The Elephant in the Room

When I was in junior high, our English teacher Mrs. Visconti made us read James Michener’s massive novel Centennial, about the settling of the state of Colorado. In it, Michener described the migration of a young Mennonite farmer, Levi Zendt, and his new wife, Elly, from Pennsylvania to the West. Like many, seeking a better future, they loaded all their belongings on a big Conestoga wagon and headed for Oregon. Unfortunately, coming through the Rocky Mountains, they ran into all kinds of troubles, then, just as they reached the far side of the mountains, where the going would be easier, Levi had an experience that would change the trajectory of the family’s life forever. Levi went out one night to check on his oxen, and out of the shadows rose the great elephant. “It was gigantic,” says Michener, “thirty or forty feet tall, with wild, curving tusks and beady eyes that glowed.”  Levi was officially spooked and went back to the camp and told his wife that they were turning back and settling in Colorado. “I saw the elephant,” he said.

I can only imagine how terrified poor Levi must’ve been when he gazed at that gigantic elephant looming large in the darkness.
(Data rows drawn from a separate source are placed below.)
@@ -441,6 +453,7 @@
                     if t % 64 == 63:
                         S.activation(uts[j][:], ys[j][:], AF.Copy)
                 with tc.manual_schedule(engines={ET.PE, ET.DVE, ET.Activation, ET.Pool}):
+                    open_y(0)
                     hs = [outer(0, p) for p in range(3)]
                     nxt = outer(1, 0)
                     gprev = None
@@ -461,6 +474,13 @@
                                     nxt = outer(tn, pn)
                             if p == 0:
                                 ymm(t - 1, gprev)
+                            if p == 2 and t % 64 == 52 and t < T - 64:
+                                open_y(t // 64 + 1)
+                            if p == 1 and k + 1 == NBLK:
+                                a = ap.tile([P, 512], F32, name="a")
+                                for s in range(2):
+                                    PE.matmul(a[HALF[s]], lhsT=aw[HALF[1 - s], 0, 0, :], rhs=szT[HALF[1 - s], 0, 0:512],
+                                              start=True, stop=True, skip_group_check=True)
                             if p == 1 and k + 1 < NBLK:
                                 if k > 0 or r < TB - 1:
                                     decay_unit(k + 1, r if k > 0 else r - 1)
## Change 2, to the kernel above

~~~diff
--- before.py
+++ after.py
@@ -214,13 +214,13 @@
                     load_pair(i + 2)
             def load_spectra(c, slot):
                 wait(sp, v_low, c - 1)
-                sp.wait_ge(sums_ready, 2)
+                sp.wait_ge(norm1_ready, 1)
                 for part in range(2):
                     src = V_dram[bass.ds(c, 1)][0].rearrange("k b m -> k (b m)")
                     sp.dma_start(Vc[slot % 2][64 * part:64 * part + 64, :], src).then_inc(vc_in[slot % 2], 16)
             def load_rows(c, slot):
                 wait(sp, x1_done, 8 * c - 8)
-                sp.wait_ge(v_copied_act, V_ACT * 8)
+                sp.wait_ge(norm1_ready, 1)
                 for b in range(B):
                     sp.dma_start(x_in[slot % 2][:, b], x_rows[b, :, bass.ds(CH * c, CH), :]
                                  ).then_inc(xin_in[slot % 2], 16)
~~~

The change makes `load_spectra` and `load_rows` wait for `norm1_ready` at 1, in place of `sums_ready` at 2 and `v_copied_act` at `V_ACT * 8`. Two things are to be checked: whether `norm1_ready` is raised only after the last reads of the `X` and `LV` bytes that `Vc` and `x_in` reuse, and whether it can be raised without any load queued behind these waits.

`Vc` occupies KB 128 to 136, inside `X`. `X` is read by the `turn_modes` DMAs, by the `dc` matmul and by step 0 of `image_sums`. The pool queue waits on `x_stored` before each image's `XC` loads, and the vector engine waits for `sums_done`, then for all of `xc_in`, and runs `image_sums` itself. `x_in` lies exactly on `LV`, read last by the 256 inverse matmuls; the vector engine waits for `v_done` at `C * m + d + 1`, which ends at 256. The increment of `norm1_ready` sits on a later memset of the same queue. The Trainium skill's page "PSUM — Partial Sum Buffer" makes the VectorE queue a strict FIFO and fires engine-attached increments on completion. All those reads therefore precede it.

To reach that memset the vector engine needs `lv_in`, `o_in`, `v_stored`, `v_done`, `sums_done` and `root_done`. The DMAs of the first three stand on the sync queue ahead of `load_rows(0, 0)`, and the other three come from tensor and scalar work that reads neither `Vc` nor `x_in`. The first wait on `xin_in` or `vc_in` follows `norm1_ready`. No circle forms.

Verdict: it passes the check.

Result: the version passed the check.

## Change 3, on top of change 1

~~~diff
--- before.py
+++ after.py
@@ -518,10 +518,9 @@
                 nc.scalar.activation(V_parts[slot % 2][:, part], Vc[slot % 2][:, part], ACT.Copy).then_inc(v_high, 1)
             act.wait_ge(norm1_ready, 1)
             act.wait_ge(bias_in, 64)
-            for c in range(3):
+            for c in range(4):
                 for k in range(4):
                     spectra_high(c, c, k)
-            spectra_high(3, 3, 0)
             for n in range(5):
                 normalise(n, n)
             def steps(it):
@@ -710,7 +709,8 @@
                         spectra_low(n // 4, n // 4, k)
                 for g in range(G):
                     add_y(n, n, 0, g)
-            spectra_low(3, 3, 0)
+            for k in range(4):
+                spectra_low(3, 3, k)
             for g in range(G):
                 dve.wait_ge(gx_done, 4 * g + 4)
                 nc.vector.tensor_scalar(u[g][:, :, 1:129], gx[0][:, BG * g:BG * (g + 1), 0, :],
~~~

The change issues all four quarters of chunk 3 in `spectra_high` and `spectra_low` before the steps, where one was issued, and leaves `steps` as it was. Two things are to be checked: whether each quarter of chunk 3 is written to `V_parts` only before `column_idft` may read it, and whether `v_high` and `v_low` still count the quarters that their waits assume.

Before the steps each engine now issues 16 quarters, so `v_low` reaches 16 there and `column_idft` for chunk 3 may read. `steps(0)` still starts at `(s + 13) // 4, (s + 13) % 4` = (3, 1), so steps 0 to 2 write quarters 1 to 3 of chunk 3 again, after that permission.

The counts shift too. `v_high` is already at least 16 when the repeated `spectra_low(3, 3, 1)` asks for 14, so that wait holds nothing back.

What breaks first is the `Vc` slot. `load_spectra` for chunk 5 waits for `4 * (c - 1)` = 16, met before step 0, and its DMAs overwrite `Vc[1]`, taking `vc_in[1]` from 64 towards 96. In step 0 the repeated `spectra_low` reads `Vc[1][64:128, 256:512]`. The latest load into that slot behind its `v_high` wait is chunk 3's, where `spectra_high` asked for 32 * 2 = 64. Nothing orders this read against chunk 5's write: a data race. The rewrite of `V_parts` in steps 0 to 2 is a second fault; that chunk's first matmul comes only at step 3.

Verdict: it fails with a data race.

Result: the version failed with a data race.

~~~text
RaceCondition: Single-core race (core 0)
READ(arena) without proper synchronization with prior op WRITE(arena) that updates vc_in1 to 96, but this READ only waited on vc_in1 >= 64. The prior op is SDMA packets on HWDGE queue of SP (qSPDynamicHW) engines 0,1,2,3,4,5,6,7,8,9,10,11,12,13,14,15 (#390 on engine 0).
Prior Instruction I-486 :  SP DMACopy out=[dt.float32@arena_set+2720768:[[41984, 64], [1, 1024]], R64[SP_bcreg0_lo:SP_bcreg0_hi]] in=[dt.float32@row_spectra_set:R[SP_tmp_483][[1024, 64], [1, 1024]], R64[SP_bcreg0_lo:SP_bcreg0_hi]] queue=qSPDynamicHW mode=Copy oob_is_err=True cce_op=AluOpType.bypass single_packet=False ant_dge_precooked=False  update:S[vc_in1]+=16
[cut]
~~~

I’m sure his life flashed before his eyes, and he imagined all kinds of horrors and pains that the elephant had the power to exact on his family. So traumatizing was the experience, that he literally changed the course of his family’s life abandoning their goal of migrating to Oregon and settling for retreat to Colorado from which they came. As I think about it, Levi’s story is a cautionary tale about what happens when we allow our imaginations to run wild with fear and trepidation and we allow that fear to make decisions for us.
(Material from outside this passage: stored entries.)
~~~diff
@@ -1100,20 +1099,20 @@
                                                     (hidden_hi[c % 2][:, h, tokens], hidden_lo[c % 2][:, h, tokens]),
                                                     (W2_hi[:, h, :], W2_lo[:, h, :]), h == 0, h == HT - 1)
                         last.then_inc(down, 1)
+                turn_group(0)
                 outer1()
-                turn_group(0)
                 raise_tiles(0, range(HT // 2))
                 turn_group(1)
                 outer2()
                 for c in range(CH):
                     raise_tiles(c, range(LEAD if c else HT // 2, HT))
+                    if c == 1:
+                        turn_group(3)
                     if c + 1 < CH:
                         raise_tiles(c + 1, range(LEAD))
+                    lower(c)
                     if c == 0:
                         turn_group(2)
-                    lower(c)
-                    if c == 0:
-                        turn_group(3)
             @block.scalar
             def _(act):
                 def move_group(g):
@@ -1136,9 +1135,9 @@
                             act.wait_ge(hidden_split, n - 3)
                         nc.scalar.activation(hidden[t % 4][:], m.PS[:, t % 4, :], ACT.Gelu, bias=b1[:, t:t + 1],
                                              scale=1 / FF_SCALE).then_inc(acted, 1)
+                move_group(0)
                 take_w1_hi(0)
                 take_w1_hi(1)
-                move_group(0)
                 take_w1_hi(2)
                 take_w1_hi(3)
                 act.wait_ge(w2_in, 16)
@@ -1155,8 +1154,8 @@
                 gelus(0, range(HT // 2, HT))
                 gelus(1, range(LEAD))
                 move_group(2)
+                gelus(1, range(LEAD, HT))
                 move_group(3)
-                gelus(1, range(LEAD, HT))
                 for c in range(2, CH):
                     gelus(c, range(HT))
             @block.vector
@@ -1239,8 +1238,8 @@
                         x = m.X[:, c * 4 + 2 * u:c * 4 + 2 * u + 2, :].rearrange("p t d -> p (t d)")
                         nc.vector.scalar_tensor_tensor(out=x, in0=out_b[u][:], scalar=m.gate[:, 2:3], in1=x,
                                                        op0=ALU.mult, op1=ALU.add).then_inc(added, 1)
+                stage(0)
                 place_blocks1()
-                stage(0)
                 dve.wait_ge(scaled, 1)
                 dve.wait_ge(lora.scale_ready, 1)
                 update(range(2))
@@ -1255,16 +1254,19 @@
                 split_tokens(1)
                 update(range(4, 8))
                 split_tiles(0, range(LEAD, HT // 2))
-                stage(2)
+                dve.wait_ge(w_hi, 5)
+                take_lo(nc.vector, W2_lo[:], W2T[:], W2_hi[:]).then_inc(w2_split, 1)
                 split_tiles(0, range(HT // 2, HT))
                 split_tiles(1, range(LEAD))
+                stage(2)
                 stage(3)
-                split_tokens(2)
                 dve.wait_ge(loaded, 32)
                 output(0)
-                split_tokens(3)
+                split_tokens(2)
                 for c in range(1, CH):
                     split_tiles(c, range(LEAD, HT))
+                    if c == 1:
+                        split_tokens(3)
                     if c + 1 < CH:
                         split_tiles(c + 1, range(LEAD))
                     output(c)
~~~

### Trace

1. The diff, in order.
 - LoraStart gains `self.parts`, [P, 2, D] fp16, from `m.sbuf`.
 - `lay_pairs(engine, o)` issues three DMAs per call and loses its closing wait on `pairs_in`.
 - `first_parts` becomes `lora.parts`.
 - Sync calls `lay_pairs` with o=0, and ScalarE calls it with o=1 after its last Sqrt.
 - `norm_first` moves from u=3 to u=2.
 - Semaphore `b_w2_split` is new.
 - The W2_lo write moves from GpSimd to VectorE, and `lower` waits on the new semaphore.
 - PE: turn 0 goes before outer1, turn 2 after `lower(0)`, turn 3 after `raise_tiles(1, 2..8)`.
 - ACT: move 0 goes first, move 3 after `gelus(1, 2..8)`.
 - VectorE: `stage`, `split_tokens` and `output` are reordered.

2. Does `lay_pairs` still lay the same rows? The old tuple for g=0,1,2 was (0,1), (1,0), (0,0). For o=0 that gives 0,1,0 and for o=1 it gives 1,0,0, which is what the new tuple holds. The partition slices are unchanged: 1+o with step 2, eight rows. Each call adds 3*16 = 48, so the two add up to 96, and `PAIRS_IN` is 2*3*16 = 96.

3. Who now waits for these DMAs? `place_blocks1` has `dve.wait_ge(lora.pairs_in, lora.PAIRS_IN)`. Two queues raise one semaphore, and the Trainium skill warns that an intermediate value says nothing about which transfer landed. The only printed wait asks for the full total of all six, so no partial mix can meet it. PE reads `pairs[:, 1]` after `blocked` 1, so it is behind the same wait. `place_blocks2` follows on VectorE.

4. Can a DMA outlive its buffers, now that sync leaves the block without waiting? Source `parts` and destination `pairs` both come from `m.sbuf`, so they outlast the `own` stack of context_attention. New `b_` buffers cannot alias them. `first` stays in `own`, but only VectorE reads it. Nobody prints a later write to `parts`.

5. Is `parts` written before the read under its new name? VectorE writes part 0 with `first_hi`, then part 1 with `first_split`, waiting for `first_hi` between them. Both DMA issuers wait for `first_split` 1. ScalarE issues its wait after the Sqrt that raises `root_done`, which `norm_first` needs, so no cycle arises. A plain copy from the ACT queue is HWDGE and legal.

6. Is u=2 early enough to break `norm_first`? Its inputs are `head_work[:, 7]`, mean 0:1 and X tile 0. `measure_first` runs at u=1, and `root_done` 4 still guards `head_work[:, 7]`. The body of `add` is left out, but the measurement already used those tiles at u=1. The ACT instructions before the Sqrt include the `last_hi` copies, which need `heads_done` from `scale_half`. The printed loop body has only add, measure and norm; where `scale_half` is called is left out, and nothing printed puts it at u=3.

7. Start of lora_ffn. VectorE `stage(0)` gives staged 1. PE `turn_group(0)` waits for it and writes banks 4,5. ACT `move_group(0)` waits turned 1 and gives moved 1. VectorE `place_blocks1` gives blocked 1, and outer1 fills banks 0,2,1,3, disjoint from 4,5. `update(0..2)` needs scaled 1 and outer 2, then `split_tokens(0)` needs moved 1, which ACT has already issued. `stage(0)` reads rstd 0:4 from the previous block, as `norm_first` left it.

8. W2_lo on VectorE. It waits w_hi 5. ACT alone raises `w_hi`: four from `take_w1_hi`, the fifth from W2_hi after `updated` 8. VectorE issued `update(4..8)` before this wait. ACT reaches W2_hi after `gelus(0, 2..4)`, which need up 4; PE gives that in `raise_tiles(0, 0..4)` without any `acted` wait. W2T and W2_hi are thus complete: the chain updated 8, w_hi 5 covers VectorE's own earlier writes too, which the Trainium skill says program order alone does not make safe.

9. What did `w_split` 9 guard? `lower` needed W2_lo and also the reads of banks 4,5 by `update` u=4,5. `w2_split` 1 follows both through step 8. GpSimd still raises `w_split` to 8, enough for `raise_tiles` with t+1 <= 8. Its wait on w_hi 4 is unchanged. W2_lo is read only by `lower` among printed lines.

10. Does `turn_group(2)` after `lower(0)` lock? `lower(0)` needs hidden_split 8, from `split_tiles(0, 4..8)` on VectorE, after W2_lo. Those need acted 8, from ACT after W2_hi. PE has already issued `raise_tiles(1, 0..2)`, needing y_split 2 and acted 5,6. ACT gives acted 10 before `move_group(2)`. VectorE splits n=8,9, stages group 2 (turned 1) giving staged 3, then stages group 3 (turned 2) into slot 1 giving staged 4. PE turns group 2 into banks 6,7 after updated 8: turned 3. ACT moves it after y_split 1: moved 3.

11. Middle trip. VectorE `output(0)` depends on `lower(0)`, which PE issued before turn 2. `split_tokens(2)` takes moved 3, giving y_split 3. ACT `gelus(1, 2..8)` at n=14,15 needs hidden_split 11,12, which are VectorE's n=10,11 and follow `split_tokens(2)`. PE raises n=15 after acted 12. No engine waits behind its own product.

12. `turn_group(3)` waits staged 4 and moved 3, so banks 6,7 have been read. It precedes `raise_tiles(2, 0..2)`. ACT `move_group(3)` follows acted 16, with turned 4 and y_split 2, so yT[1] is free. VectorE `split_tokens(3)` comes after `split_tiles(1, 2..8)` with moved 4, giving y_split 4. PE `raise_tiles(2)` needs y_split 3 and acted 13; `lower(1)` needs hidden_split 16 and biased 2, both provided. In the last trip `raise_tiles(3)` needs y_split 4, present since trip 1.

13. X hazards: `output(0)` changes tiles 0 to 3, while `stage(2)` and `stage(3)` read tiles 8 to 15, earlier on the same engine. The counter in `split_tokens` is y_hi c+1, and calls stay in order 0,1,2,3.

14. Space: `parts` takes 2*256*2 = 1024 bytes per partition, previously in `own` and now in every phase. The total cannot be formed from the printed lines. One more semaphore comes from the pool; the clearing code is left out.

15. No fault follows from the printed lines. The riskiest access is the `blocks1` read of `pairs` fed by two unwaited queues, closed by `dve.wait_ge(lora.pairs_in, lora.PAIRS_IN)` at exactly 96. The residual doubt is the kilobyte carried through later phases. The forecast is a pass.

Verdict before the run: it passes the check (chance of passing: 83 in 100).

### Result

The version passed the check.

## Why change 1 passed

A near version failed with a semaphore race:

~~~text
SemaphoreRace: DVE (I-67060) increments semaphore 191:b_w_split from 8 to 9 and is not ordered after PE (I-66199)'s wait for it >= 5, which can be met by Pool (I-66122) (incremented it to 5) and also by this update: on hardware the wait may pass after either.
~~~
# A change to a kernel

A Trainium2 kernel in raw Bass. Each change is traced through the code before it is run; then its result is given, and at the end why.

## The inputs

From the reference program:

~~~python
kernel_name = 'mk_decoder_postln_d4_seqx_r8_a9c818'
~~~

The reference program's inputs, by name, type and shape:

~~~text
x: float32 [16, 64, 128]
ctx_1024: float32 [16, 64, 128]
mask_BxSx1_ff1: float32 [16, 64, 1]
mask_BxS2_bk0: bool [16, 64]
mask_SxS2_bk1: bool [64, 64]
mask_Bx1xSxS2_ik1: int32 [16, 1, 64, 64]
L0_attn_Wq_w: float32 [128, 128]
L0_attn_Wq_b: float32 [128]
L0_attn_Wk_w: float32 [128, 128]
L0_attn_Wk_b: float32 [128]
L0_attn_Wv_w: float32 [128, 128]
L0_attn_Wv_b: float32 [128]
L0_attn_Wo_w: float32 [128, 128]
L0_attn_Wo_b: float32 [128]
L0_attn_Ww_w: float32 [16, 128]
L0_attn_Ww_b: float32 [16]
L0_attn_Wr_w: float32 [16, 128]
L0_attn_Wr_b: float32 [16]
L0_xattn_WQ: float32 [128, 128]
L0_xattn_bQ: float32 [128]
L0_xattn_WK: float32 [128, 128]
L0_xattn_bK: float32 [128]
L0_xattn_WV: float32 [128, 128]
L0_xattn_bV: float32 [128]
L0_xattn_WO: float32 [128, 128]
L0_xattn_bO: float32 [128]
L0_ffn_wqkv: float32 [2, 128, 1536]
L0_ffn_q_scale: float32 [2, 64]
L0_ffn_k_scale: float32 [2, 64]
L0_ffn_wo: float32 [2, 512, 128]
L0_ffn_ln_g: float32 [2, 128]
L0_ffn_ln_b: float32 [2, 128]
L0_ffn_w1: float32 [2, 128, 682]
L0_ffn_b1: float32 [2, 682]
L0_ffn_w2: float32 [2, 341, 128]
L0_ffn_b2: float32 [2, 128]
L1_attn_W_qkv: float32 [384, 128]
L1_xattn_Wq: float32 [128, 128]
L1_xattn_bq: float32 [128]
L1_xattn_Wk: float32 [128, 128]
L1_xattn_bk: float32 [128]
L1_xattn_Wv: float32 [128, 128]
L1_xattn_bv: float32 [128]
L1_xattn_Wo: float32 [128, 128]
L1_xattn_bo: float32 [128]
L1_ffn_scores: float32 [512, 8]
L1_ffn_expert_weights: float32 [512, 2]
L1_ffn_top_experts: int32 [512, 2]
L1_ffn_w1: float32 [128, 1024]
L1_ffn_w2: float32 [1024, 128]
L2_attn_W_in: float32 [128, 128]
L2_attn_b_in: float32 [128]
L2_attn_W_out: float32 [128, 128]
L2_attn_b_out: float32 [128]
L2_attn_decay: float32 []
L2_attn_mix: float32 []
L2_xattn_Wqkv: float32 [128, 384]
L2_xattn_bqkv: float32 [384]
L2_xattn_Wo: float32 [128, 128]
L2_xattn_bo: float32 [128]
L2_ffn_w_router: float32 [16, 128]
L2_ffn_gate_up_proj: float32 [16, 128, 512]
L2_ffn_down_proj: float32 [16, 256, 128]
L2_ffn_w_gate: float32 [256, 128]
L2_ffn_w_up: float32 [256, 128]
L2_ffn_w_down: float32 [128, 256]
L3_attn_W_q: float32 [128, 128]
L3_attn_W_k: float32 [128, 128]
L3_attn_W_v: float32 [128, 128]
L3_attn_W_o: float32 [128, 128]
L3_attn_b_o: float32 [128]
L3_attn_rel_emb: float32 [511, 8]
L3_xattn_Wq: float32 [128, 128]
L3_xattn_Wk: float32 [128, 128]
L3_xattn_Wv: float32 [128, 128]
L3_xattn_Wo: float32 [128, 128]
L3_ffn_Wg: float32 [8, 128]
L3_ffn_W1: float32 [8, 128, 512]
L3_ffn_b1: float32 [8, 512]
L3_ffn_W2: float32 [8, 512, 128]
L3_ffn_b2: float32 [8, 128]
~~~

As pastors and church leaders we often do the same thing when we refuse to acknowledge and confront questions, topics or issues that are important and/or controversial and often loom large over the congregation that everyone already knows about. These types of situations metaphorically described as “the elephant in the room” haunt many of us as leaders and our congregations silently, hovering over us, scaring away new vision, new ideas, fresh perspective, ingenuity, and new congregants alike. The “elephant in the room” can take all types of forms and shapes.
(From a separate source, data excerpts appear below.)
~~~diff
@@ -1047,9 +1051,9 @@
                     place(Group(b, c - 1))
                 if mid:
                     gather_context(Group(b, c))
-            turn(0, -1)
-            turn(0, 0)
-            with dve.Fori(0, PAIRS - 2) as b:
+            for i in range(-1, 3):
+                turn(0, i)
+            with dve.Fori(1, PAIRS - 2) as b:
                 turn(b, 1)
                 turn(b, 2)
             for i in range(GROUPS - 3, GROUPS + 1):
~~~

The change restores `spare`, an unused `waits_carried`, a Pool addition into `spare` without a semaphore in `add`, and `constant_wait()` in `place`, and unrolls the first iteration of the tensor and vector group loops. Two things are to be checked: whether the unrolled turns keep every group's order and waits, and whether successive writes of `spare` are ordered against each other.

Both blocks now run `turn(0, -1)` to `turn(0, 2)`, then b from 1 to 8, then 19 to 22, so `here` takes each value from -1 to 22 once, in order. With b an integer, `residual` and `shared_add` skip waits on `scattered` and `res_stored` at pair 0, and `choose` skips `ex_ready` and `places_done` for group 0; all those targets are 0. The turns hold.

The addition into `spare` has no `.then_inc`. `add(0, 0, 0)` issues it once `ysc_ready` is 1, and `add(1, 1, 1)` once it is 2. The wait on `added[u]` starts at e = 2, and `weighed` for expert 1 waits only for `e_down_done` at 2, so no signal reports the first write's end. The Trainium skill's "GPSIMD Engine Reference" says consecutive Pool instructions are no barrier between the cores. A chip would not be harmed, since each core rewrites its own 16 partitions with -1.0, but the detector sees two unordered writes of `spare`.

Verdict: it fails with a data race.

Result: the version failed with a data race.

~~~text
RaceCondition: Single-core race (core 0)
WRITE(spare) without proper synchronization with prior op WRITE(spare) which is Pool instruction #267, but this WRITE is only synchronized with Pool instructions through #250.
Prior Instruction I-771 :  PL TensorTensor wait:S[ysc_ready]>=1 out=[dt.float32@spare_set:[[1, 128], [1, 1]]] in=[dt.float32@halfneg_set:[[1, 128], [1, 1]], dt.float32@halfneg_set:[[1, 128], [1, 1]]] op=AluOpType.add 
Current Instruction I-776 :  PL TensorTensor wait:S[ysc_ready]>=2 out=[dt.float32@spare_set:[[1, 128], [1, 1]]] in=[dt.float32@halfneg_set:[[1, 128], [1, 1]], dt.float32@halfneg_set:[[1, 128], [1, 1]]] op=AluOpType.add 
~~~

  • It can be something in a congregation’s history that lives on through communal memory that we refuse to address because we are skittish toward hard conversations and delude ourselves into thinking the past has no bearing on the present that keeps the congregation stuck in an abyss of nostalgia.

 

  • Perhaps it is a congregational loss that was never adequately mourned or grieved that keeps the congregational vision repressed and perhaps even depressed, tied to scarcity and wistfulness instead of resilient hope and imagination.

 

  • Maybe, it’s a cultural phenomenon that has no origin within the congregation but makes us insular and tone-deaf to community concerns affecting the congregation’s ability to be outward facing and missional.

 

Whatever the form or shape “the elephant in the room” takes, when we don’t acknowledge or address it, like Levi we allow our imaginations to run wild with fear and trepidation and we allow that fear to make decisions for us. We already know that fear is a bad decision maker. When Sarah and Abraham feared that God’s promise wouldn’t come to pass, fear made them take matters into their own hands and make some bad decisions.

  • Sarah concocted a short-sighted plan based to produce an heir that would lead to her dehumanizing and abusing Hagar her Egyptian slave girl.

 

  • Abraham went along with the plan even though he knew it was not in line with Gods promise and eventually lost relationship with his first-born son.

 

  • Hagar, their Egyptian slave girl’s agency was usurped making her a concubine who was later scapegoated and banished to the wilderness.

When we look at this narrative through the lens of “the elephant in the room” we can’t help but wonder what would’ve happened had Abraham and Sarah confronted their frustration with the delayed promise and the fear that God had forgotten them? How could their story have been different if they acknowledged their insecurity, vulnerability, and crisis of faith with one another and with God? While their story has been worked for God’s glory, perhaps acknowledging the “elephant in the room” would’ve alleviated the pain, dehumanization and relationship breeches that ensued. As leaders we cast vision, strategy, programs, and the church agenda based on God’s revelation, certain desired outcomes, community needs, and membership demands among many other factors. I encourage you to also consider “the elephant(s) in the room”. These “invisible” issues can sometimes affect our congregations more than the physical or easily identifiable issues we face as congregations. Refuse the temptation to simply, “not see” what is looming large in the hearts and minds of the congregation and the community.